Né en 1901 à Paris, d’une mère catholique et d’un père réformé, Albert- Marie Schmidt fait ses humanités au lycée Condorcet où il a pour condisciples Jean Tardieu, René Pintard et le futur Lanza del Vasto, qui le décrit comme un jeune homme « précieux et prétentieux dans son langage et dans ses gestes » ayant « tout lu, ni plus ni moins ». Il semble en effet que, dès l’enfance, Schmidt soit dévoré par une curiosité qui ne le quittera jamais. Brillant mais peu scolaire, il échoue aux concours de l’École normale supérieure et de l’agrégation de Lettres. Pourtant, la haute qualité de ses recherches universitaires lui vaudra d’accéder à la maîtrise de conférence puis au professorat, à Caen d’abord, à Lille ensuite, après une période à Marburg où il sera l’un des disciples de Leo Spitzer. Ses amitiés intellectuelles, après sa rencontre avec André Gide, le feront assister aux Décades de Pontigny, où il se liera avec François Mauriac, Roger Martin du Gard et Jean Schlumberger. Il passe un temps par la très barthienne revue Hic et Nunc. À la fin de sa vie, il sera, aux côtés de Raymond Queneau, l’un des créateurs de l’OuLiPo (Ouvroir de Littérature Potentielle).
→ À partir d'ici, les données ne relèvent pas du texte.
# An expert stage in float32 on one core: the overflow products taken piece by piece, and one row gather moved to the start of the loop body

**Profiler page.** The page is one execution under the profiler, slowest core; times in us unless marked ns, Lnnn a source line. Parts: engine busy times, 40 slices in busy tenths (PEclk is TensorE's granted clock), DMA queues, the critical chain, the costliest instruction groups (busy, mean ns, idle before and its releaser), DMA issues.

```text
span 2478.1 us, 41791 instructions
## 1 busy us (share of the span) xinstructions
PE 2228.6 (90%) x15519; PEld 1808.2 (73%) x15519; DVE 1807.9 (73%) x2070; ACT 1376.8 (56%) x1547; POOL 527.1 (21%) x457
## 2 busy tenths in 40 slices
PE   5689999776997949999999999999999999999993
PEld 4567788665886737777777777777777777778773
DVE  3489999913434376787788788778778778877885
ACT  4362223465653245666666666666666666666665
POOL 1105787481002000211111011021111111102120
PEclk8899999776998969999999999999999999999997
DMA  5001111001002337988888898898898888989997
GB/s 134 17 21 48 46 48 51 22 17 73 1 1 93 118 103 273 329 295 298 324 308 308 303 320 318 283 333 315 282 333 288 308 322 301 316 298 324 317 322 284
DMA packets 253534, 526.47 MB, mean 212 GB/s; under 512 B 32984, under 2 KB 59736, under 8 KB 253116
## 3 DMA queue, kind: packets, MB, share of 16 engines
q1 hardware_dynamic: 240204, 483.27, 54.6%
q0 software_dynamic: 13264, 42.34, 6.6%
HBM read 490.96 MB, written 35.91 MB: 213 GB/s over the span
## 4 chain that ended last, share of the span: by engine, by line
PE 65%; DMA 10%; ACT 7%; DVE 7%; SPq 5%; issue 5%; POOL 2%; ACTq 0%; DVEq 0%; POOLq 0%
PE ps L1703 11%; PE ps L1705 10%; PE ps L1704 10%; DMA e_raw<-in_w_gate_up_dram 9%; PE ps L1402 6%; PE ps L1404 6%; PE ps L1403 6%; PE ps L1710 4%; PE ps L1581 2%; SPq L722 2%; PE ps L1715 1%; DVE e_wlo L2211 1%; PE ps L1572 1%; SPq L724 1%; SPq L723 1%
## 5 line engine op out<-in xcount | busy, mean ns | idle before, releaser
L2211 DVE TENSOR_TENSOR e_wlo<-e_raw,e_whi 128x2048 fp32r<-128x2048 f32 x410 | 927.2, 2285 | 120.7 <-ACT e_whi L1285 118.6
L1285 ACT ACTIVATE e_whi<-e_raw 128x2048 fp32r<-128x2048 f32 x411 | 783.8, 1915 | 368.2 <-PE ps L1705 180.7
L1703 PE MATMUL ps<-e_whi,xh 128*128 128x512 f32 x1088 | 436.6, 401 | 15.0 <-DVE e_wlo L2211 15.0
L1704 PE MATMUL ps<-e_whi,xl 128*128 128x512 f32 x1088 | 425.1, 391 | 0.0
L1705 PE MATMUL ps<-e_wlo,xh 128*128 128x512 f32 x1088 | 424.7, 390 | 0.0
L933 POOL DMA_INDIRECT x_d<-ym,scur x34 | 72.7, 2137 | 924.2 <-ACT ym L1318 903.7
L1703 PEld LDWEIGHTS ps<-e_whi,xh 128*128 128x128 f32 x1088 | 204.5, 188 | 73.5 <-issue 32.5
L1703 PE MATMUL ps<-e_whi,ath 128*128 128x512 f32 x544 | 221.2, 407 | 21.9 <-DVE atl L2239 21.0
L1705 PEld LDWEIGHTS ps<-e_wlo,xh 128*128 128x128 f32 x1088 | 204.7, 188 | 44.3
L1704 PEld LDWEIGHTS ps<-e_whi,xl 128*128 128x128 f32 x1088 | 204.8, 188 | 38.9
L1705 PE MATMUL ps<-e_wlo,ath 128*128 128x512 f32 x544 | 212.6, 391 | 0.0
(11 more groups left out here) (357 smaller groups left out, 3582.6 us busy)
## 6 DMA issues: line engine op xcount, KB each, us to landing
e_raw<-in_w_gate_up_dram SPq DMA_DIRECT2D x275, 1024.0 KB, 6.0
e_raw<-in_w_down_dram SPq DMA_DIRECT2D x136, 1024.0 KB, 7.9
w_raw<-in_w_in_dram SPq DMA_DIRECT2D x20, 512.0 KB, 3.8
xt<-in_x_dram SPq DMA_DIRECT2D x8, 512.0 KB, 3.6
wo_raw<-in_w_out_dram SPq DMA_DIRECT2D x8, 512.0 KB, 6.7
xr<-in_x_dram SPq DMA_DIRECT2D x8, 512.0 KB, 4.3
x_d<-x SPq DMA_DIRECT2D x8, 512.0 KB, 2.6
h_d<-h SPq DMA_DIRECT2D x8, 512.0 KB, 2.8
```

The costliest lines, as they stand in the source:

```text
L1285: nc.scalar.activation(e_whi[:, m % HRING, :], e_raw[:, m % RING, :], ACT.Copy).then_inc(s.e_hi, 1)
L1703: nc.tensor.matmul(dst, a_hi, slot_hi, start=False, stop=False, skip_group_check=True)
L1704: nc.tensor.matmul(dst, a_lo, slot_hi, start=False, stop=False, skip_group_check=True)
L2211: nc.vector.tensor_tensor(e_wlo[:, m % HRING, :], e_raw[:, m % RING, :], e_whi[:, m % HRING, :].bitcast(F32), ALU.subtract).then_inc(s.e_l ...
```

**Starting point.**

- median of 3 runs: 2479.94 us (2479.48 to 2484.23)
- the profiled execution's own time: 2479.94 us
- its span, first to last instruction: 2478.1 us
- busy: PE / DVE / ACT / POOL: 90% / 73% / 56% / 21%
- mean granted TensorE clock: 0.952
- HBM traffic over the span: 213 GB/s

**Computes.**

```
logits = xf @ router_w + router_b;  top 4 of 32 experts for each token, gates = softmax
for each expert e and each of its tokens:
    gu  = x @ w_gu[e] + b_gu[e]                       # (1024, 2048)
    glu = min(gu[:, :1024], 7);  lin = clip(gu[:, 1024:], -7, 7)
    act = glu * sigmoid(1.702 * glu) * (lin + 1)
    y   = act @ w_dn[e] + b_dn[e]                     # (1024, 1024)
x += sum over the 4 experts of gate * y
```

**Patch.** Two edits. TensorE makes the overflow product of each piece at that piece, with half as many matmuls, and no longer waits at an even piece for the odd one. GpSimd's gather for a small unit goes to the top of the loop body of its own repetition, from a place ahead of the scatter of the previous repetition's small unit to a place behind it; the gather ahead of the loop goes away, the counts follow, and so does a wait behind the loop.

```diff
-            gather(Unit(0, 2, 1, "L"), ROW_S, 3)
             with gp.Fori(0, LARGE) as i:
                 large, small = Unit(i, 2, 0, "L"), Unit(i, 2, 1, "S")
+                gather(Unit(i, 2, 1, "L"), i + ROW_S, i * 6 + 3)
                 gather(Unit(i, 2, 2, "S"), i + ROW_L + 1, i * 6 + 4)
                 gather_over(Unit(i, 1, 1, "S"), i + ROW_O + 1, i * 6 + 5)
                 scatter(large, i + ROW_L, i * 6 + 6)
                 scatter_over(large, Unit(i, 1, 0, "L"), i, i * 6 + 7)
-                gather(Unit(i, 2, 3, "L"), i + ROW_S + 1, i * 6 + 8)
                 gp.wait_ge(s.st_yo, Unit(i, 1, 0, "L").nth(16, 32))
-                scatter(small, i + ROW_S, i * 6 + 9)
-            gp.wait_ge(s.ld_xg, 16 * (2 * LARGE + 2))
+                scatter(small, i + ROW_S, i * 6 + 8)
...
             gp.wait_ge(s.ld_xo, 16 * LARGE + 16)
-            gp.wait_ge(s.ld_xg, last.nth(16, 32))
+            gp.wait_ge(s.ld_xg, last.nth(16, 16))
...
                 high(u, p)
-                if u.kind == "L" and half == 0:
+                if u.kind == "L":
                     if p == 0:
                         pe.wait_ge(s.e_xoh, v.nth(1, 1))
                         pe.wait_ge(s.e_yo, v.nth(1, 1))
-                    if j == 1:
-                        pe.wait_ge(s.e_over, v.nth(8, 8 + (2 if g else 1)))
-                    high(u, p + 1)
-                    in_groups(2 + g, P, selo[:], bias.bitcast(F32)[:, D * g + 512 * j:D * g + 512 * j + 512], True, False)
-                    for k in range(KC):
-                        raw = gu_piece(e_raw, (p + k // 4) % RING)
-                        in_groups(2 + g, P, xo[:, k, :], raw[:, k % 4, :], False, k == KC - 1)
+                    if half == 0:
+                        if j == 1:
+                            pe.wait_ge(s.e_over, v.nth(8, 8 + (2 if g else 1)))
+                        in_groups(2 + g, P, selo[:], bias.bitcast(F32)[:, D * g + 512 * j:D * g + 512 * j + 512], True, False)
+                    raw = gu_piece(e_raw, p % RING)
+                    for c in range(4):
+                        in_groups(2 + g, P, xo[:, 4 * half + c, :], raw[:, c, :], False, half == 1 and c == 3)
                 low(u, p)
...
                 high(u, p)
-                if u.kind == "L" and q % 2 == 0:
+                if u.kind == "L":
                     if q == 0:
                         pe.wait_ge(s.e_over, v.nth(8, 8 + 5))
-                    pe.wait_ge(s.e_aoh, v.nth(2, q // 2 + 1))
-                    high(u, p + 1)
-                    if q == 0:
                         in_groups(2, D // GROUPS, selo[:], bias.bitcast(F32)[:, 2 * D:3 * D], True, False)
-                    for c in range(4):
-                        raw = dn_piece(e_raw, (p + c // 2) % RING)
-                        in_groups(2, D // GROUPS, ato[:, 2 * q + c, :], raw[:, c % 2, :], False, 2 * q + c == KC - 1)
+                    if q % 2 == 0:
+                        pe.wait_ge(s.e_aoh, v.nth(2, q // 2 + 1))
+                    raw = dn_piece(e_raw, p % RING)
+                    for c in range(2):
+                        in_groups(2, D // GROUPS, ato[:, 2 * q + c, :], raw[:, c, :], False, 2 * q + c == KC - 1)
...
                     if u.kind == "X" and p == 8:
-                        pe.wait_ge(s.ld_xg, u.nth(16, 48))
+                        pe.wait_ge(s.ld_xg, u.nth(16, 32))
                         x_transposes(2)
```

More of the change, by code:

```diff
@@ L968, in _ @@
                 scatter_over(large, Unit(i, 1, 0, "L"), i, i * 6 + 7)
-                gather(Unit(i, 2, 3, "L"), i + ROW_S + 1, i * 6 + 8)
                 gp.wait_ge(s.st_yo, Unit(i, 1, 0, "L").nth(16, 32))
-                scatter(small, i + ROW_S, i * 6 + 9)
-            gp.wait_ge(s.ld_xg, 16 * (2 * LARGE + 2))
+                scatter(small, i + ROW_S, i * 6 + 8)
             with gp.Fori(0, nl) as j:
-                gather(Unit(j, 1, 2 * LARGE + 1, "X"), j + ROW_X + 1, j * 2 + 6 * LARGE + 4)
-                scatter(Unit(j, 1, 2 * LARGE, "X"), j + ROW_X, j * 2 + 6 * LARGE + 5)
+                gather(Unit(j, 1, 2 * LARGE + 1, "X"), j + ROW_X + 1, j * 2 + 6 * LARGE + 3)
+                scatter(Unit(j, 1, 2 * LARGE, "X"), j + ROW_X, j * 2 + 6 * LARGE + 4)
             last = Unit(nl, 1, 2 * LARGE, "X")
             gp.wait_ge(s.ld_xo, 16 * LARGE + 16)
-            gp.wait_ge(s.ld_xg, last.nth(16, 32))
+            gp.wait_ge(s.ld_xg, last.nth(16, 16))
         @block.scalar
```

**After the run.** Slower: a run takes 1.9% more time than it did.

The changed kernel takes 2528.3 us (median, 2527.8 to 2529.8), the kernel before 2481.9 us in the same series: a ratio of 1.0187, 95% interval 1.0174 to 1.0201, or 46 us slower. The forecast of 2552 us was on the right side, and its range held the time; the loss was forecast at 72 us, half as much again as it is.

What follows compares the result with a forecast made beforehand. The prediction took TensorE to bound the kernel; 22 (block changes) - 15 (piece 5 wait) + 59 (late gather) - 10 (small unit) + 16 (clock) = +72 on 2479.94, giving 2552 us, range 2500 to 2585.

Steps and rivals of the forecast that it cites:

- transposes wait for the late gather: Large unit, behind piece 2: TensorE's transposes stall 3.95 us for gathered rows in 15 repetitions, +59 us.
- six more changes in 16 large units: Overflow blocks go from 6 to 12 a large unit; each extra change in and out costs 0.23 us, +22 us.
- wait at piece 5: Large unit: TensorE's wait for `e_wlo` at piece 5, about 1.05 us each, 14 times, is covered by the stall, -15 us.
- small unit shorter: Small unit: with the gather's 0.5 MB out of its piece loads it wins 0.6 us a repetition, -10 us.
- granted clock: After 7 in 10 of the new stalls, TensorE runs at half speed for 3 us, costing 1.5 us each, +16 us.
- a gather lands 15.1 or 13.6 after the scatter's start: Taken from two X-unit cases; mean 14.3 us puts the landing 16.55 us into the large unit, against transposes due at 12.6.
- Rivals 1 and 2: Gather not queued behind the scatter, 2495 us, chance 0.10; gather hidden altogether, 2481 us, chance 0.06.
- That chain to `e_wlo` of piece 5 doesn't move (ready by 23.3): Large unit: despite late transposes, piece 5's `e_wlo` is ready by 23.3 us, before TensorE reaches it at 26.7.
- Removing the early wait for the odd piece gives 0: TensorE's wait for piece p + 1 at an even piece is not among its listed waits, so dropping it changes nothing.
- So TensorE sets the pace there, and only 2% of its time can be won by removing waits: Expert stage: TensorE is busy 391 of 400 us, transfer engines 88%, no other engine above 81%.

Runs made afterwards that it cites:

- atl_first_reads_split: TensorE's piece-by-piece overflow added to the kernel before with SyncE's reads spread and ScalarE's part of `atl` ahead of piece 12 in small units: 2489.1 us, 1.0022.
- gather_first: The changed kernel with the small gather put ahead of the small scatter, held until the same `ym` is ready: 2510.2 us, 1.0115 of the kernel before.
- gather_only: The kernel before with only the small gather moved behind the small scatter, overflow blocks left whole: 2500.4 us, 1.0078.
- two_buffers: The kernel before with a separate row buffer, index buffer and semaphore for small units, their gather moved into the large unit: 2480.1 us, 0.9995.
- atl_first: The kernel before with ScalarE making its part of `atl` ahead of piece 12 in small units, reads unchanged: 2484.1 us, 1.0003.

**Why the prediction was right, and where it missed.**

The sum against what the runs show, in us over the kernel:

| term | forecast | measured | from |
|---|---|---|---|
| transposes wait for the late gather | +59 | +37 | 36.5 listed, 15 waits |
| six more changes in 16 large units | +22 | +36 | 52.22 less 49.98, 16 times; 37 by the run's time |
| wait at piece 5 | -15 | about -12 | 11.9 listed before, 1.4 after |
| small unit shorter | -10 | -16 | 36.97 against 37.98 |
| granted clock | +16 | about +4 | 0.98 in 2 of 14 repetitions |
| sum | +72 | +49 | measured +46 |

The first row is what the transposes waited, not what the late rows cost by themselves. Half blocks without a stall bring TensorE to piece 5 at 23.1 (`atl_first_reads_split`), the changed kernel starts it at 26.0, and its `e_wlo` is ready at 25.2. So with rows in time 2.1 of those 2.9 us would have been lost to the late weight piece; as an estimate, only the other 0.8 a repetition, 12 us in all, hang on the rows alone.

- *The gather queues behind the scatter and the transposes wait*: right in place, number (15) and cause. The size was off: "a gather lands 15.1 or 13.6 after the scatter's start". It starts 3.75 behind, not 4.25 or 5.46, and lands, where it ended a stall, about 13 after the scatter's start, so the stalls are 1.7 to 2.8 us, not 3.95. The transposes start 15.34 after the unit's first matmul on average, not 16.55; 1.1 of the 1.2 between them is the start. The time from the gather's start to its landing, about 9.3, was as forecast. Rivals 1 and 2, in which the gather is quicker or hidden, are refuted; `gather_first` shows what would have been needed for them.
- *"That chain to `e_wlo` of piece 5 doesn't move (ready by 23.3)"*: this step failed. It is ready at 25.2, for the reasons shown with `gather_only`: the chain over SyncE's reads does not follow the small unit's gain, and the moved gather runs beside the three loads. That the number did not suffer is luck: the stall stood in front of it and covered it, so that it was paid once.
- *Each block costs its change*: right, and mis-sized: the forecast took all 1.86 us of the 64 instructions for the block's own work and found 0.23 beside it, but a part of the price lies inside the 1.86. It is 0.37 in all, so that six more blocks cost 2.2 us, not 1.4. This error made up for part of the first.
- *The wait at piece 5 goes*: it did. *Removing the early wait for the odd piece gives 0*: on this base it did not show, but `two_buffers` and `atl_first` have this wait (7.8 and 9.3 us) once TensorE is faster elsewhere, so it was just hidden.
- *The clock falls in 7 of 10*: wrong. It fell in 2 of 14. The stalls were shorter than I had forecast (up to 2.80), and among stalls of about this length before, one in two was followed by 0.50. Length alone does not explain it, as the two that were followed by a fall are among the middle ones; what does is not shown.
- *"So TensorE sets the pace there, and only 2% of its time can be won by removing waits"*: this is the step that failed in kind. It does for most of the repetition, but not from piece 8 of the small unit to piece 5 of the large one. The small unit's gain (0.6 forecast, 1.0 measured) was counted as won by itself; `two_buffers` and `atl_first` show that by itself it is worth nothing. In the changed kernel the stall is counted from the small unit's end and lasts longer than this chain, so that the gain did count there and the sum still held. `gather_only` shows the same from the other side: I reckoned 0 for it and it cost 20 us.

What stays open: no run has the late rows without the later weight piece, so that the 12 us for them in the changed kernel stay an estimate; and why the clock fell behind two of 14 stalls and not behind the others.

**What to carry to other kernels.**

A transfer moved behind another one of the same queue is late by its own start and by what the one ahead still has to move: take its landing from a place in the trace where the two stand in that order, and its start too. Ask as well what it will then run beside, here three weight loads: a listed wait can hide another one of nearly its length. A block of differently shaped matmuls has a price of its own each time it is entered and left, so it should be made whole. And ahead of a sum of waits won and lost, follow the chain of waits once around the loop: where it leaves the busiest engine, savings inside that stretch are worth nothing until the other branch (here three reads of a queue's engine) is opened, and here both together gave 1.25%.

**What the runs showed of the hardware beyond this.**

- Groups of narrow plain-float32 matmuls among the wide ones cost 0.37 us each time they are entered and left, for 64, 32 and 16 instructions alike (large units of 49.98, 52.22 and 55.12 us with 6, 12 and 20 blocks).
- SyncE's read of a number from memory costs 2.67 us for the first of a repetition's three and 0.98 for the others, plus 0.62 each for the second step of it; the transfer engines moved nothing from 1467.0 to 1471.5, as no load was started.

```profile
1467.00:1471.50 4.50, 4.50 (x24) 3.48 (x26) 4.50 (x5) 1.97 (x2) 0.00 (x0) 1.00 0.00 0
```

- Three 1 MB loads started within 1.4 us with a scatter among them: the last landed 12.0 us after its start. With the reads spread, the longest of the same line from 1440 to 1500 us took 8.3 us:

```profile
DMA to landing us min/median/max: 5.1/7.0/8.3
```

Il meurt prématurément en 1966, renversé par une camionnette – quatorze ans avant Roland Barthes.
L’œuvre d’Albert-Marie Schmidt est d’abord une somme de claire érudition, servie par un style travaillé qui hérite de la sophistication de l’époque baroque autant que de la verdeur rabelaisienne. Spécialiste du XVIe siècle, il s’attache à faire lire et comprendre la poésie scientifique de cette période. Il multiplie les éditions savantes, mais sans austérité, d’Agrippa d’Aubigné ou de Marguerite de Navarre en prenant soin de les replacer dans leurs filiations respectives. À sa façon, il représente aujourd’hui l’homme de la Renaissance, savant respectueux de ses maîtres et ouvert à la modernité. Cette soif de découverte l’animera lorsque, devenu critique littéraire à Réforme, il fera découvrir de jeunes auteurs dont la presse ne parle guère.
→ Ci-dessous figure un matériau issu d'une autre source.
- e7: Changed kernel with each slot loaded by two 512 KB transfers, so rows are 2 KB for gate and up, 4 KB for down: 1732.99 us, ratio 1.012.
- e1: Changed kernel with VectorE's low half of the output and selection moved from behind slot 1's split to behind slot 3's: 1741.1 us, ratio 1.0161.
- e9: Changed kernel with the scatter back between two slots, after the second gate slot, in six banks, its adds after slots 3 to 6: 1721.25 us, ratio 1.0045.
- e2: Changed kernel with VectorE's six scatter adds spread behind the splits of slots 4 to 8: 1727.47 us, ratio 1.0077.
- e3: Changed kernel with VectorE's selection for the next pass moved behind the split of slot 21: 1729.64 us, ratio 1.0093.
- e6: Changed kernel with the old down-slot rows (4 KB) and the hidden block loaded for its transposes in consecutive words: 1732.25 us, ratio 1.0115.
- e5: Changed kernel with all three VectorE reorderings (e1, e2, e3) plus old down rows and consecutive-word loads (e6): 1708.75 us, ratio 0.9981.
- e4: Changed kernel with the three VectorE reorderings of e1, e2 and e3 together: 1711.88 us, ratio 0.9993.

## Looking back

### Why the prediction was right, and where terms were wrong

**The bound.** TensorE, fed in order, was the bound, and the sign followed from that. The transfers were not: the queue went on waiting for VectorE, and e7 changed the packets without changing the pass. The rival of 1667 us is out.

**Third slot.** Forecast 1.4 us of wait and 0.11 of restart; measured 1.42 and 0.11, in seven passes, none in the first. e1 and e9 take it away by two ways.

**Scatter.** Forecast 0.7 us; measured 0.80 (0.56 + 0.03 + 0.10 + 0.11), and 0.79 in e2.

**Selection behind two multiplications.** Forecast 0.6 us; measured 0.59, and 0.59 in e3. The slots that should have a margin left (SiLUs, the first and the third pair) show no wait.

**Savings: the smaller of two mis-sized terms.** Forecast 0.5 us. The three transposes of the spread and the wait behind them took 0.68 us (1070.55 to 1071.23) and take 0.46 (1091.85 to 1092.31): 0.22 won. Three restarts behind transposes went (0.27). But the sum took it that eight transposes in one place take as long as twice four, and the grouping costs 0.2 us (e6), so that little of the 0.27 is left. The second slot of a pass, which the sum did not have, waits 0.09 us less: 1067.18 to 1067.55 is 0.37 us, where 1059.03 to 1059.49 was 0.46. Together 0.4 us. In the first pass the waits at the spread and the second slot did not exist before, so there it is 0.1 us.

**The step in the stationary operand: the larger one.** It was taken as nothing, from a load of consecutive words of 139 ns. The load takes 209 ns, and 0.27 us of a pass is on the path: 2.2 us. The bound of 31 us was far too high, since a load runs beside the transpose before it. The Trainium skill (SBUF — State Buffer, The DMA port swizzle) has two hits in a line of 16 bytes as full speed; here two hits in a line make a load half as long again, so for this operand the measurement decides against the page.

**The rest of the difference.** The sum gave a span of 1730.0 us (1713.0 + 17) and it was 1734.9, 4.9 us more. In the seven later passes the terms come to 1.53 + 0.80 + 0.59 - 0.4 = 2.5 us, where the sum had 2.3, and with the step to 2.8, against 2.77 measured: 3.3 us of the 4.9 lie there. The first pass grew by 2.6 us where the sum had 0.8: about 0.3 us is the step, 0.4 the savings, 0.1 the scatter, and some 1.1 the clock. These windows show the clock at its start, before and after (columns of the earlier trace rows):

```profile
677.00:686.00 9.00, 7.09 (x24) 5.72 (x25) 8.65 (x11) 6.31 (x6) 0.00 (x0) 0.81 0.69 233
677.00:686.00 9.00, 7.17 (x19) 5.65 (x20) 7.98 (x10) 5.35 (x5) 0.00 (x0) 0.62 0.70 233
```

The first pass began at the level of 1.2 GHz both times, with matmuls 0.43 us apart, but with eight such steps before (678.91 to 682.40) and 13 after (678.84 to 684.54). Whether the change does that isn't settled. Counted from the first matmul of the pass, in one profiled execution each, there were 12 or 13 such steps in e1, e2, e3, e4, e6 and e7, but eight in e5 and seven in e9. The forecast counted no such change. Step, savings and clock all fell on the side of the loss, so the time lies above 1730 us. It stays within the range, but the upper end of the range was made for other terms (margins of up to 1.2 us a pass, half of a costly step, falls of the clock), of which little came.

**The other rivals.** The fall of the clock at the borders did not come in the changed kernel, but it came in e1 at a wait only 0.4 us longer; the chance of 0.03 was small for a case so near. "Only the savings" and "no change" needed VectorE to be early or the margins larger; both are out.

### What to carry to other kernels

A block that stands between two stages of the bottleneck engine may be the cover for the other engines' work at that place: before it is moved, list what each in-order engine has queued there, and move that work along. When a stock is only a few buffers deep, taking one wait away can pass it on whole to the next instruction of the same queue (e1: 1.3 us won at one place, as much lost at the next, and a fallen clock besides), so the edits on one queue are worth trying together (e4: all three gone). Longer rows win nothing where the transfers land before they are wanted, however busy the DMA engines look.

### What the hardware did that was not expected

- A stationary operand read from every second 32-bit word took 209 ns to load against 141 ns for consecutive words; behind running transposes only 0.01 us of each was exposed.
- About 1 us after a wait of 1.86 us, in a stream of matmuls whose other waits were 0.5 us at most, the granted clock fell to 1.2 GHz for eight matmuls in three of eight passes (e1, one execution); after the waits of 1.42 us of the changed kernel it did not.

Un rapport strictement individuel à Dieu
Mais son maître ouvrage reste son Calvin, paru en 1957 et constamment réédité. Ce huguenot convaincu tente d’y brosser un portrait moins austère du Réformateur. Il le rend plus humain et surtout le situe dans le contexte intellectuel du temps. Ainsi, sa théologie devient plus humaniste et accessible à chacun. Car, tout en se défiant du libéralisme radical, Schmidt conçoit la foi comme un rapport strictement individuel à Dieu, où se déploie irrésistiblement la liberté de la grâce. Il se défie des dogmes et, pour mieux approfondir sa spiritualité, il pratique, selon Robert Amadou, « une théosophie calviniste ». À côté des grands noms du protestantisme, il se passionne pour les grandes figures de l’ésotérisme et consacrera des études à Paracelse ou à la Mandragore. Ainsi, il prend place aux côtés de Johann Valentin Andreæ ou Jung-Stilling.
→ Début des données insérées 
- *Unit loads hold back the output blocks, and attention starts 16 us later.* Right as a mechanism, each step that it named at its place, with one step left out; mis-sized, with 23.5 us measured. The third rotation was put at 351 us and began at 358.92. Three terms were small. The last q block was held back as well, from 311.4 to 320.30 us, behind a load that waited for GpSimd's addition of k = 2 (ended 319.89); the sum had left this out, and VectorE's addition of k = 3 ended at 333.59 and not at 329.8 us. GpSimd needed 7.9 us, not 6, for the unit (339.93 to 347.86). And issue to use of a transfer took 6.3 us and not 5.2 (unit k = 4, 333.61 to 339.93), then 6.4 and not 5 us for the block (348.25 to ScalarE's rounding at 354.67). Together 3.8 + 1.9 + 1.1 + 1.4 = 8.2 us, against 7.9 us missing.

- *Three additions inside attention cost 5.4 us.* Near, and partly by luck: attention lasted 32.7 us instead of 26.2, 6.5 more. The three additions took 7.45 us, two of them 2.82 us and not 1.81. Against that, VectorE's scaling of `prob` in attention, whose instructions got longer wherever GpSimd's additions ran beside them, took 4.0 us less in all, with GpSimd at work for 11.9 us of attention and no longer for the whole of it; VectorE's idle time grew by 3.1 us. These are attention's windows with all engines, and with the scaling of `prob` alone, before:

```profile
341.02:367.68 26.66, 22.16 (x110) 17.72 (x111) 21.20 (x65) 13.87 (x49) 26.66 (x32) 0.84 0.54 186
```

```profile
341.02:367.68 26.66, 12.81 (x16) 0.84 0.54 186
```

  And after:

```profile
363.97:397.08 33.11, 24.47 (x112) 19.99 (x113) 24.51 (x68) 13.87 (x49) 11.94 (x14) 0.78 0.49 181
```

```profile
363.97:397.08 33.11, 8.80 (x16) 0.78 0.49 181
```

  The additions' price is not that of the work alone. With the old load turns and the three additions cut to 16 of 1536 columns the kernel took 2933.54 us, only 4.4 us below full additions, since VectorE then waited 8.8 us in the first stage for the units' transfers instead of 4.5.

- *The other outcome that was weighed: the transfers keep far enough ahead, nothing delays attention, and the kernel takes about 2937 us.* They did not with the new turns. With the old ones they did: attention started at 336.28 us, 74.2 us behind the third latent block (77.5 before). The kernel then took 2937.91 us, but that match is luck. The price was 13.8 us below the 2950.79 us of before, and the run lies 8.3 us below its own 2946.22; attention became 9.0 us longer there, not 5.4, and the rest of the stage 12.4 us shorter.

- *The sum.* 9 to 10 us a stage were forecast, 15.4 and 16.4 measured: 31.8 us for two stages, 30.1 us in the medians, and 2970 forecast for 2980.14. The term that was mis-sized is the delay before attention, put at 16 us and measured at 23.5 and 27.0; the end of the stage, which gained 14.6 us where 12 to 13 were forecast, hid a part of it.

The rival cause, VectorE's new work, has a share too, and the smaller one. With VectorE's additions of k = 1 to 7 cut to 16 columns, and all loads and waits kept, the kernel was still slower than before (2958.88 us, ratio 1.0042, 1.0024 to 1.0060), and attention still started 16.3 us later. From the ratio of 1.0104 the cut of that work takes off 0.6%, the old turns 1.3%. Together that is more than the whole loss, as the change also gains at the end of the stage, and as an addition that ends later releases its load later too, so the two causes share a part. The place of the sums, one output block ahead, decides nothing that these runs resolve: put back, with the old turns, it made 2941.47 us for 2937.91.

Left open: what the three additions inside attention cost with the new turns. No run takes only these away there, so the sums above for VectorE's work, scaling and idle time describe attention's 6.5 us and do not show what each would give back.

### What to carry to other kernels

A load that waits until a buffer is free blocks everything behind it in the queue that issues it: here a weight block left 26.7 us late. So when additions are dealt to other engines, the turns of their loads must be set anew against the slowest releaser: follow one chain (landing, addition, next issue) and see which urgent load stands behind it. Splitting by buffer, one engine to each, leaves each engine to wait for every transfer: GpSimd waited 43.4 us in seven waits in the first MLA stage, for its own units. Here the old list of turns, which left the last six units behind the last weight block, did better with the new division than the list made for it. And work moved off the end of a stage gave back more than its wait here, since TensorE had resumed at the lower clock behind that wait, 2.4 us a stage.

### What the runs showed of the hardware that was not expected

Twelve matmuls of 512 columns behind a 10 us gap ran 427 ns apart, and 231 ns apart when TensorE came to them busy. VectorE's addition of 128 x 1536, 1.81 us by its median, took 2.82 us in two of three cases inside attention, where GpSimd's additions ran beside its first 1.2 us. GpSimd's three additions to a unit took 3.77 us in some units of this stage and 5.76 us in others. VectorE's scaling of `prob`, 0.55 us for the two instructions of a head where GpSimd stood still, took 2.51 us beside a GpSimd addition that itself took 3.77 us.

Fidèle aux idéaux de la Réforme, il fait donc accéder le lecteur à un savoir généralement réservé à un public restreint. Cette érudition doit s’affranchir de tout dogme, non pour aboutir au scepticisme, mais pour affermir une piété enfin débarrassée de tout appareil ecclésial sclérosant. Attaché à la rigueur du texte et à la liberté, Albert-Marie Schmidt est en cela bien protestant.